The error there says “result is ambiguous”, which is actually true. It means that the node you were connected to had a (possibly minor) liveness outage and decided it didn’t know if it was connected to a quorum anymore. If you look in your admin UI tab under jobs, you will see the job and if it was still running. IMPORT happens in 2 phases: IMPORT then RESTORE. If it had progressed to the RESTORE phase, then this ambiguous result error is fine and it’ll complete eventually (RESTORE is resilient to node failures). If it was still in the IMPORT phase then it needs to be restarted because IMPORT is not resilient to node failures.

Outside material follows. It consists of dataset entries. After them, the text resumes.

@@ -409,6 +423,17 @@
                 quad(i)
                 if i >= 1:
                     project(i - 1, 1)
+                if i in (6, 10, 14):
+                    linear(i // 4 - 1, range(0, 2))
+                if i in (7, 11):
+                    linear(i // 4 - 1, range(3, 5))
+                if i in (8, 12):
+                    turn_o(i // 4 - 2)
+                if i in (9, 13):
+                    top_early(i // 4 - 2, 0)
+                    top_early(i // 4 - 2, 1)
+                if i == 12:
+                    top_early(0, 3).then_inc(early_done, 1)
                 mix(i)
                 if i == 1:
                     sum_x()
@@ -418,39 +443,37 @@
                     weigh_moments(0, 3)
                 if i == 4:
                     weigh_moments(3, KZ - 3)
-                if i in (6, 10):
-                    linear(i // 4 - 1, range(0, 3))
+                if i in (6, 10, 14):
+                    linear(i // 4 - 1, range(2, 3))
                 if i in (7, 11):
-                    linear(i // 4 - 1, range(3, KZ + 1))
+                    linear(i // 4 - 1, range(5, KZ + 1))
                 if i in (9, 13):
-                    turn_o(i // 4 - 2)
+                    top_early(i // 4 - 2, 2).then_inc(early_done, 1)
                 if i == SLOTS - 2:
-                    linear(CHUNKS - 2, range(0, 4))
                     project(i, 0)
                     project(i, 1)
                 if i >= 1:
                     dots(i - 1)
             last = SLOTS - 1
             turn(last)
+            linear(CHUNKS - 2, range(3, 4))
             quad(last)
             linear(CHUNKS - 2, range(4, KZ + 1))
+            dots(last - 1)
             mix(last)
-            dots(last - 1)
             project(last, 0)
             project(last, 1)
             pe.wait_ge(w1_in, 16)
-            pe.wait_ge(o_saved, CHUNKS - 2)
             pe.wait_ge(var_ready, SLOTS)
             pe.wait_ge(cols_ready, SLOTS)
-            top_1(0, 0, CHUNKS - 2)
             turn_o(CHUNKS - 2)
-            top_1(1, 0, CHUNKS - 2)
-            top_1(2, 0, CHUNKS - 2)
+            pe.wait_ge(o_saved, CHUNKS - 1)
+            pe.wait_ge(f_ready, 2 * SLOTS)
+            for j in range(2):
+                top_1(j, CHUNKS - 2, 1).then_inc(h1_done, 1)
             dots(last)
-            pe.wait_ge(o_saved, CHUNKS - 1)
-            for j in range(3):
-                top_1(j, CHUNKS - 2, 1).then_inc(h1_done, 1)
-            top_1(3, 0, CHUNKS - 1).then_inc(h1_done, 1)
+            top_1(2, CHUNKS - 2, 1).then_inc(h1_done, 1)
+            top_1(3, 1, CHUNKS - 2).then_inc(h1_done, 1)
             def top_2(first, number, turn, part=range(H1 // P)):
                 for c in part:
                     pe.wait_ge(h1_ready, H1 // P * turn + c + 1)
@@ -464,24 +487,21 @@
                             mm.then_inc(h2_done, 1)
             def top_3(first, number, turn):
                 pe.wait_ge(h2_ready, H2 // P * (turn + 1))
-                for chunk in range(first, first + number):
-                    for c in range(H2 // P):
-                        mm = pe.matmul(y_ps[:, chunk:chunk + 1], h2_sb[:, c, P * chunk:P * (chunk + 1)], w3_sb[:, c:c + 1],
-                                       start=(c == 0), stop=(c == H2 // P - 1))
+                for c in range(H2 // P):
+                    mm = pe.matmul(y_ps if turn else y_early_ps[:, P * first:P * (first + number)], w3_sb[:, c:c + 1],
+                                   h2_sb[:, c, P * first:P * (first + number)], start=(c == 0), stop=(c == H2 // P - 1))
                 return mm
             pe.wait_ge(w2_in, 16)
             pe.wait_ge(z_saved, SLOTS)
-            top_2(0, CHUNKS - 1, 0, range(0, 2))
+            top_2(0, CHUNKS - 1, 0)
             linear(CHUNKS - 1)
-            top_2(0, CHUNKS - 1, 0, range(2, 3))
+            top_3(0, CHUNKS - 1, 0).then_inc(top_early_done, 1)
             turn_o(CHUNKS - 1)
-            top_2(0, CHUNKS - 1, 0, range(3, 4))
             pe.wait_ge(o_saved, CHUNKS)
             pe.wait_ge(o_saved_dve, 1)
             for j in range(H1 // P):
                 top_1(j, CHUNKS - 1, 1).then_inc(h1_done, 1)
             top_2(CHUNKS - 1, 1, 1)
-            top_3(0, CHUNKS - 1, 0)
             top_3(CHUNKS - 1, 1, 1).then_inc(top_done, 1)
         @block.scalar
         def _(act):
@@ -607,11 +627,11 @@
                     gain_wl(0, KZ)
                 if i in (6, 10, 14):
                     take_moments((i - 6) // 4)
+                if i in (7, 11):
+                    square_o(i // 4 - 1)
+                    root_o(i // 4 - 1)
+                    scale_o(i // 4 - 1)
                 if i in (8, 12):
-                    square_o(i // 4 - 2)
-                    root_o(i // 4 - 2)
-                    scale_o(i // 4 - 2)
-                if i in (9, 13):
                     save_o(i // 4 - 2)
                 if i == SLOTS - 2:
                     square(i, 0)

We’re fully aware this is a bad situation and already have plans on how to improve it. But for now check the admin ui jobs tab to see what’s going on.


(Matt Jibson) #13

Ah! I’ve been able to reproduce the “No such file or directory” bug above by running two imports at the same time. So definitely our fault and not yours. Investigating.


(Ronald) #14

It also did not reproduce running with a 1 node ‘cluster’.
The error there says “result is ambiguous”, which is actually true. … I have my doubts … running locally on a 1 node ‘cluster’ …there is no connectivity problem. I have been monitoring memory and swap usage … no problems there so there is more.
Also strange: the error occurred after the restore part of the import completed according to the jobs overview. The client did not report a completed import. In the last example the restore part of the history_str table succeeded, the last report on the client was the echo for the import command.


(Matt Jibson) #15

The error can happen on a 1-node cluster, even though it is fairly weird sounding. It’s not a connectivity issue between your client and server. Instead, it’s a message that the server isn’t exactly sure what happened with itself, sometimes due to a disk write taking longer than expected.


(Ronald) #16

If there is anything I can do to help debugging, just let me know.


(Matt Jibson) #17

I think I figured out the “No such file or directory” error. If you are running an IMPORT and then accidentally run “cockroach start” in the same directory, it will delete the temp store used by IMPORT which will produce that error message. It happened to me because I mistyped something, and I would wager the same thing happened with you. Does that explanation seem likely?


(Ronald) #18

Oops… I won’t say impossible. But when using bash command history over and over again … it could happen. This was when running 4 nodes…:thinking:
Started all 4
Returned to node1
Started import job in background…
It could be possible.:flushed:


(Ronald) #19

The ‘ambiguous’ error is worrying me more. Just try to import 120 tables …
I never reached the end😳
Memory conditions are suboptimal but never 0. Index creation slow but I assume this is caused by low memory. It does succeed.
At the end of the restore phase this pops up. In jobs overview: ‘succeeded’ in the client logfile no mention of a result at all, just the error.


(Matt Jibson) #20

Yes, that’s exactly how the ambiguous error works. We have a plan to solve it, hopefully will implement by 2.0 (the next major release).